A reconstruction of Thylacosmilus atrox


A reconstruction of Thylacosmilus atrox – JORGE BRANCO

MADRID, March 21 (EUROPA PRESS) –

A new study investigates how an extinct carnivorous marsupial relative with canines up to its skull could hunt effectively. despite having wide eyes, like a cow or a horse.

Carnivore skulls often have sockets or sockets facing forward, which helps to allow for stereoscopic (3D) vision, a useful adaptation for judging the position of prey before attacking. Scientists from the American Museum of Natural History and the Argentine Institute of Nivology, Glaciology and Environmental Sciences, andstudied whether the “saber-toothed marsupial” Thylacosmilus atrox could see in 3D. Its results are published in the journal Communication Biology.

Popularly known as the “marsupial (or metatherium) saber-tooth” because its extraordinarily large upper canines resemble the more famous placental saber-tooths that evolved in North America, Thylacosmilus lived in South America until its extinction c. of 3 million years. It was a member of the Sparassodonta, a group of highly carnivorous mammals related to modern marsupials.It is. Although sparasodont species differed considerably in size – Thylacosmilus may have weighed up to 100 kilograms – the vast majority resembled placental carnivores such as dogs and cats in having forward-facing eyes and, presumably, full three-dimensional vision.
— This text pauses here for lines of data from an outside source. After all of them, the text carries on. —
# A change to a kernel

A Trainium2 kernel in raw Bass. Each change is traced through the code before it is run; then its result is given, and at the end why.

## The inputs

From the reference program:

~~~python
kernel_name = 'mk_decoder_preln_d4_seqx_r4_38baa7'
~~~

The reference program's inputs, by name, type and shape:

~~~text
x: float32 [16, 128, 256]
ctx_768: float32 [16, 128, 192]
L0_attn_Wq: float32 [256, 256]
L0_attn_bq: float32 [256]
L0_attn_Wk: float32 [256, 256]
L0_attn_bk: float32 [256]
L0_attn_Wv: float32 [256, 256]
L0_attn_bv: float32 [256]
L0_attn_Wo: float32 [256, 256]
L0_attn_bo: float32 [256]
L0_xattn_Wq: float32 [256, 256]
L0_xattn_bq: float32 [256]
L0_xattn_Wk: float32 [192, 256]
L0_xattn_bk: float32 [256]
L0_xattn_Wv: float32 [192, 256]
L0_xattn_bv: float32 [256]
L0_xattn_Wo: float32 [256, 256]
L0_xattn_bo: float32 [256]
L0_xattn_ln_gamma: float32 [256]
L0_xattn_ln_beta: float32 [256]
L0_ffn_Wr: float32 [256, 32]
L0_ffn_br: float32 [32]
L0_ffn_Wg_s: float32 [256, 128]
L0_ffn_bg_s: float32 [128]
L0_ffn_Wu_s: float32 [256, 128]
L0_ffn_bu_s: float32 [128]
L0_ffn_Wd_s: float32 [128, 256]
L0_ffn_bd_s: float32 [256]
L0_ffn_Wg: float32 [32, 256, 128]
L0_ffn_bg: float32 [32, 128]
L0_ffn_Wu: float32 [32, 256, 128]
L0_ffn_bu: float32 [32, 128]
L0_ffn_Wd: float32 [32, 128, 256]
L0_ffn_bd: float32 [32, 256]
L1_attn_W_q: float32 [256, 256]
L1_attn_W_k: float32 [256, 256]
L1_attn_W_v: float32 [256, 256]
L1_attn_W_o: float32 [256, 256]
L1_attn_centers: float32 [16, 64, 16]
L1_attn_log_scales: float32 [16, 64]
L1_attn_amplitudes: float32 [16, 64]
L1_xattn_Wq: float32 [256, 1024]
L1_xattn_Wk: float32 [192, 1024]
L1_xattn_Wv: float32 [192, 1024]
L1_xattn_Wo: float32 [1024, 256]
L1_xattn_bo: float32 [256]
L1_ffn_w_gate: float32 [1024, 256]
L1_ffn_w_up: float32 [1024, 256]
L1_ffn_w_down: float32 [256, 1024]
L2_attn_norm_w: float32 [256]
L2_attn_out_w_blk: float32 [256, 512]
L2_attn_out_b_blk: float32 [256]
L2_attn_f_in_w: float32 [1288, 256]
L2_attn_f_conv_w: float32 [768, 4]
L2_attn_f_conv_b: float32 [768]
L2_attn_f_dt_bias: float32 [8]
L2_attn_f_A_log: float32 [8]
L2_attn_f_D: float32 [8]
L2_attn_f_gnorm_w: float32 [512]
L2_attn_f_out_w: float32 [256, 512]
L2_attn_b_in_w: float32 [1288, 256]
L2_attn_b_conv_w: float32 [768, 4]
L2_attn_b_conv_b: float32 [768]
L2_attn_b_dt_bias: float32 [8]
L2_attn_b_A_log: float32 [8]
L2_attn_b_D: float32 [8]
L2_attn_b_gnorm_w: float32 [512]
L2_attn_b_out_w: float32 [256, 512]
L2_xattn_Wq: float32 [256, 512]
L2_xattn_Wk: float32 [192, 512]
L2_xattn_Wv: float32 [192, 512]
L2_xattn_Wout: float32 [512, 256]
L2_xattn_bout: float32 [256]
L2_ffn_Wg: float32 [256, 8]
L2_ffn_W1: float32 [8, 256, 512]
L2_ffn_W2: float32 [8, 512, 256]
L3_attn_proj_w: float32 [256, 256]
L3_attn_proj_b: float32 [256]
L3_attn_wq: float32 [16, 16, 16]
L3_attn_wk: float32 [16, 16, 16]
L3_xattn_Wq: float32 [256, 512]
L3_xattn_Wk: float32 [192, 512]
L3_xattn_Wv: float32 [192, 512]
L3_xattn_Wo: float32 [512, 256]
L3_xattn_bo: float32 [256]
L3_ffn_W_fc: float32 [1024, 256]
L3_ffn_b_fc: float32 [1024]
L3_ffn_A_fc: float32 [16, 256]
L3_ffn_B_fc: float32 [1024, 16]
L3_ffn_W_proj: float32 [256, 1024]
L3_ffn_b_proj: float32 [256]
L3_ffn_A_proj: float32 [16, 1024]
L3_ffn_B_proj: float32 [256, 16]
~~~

On the other hand, the orbits of Thylacosmilus, a putative hypercarnivore, an animal with an estimated diet of at least 70% meat, were positioned like those of an ungulate, with orbits looking mainly laterally. In this situation, the visual fields don’t overlap enough for the brain to integrate them in 3D. Why would a hypercarnivore develop such a peculiar adaptation? A team of researchers from Argentina and the United States set out to find an explanation.

“You cannot understand the cranial organization in Thylacosmilus without first confronting these huge canines,” said lead author Charlène Gaillard, a doctoral student at the Argentine Institute of Nivology, Glaciology and Environmental Sciences (INAGLIA). “Not only were they large, but they grew constantly, to the point where the canine roots continued over the top of their skulls. This had consequences, one was that there was no space available for the eye sockets in the usual position of carnivores in front of the face.“.

Gaillard used CT scans and 3D virtual reconstructions to assess orbital organization in various fossils and modern mammals. He was able to determine how the visual system of Thylacosmilus would compare to that of other carnivores or other mammals in general. While low orbital convergence occurs in some modern carnivores, Thylacosmilus was extreme in this respect: it had an orbital convergence value as low as 35 degrees, compared to that of a typical predator such as a cat, around 65 degrees.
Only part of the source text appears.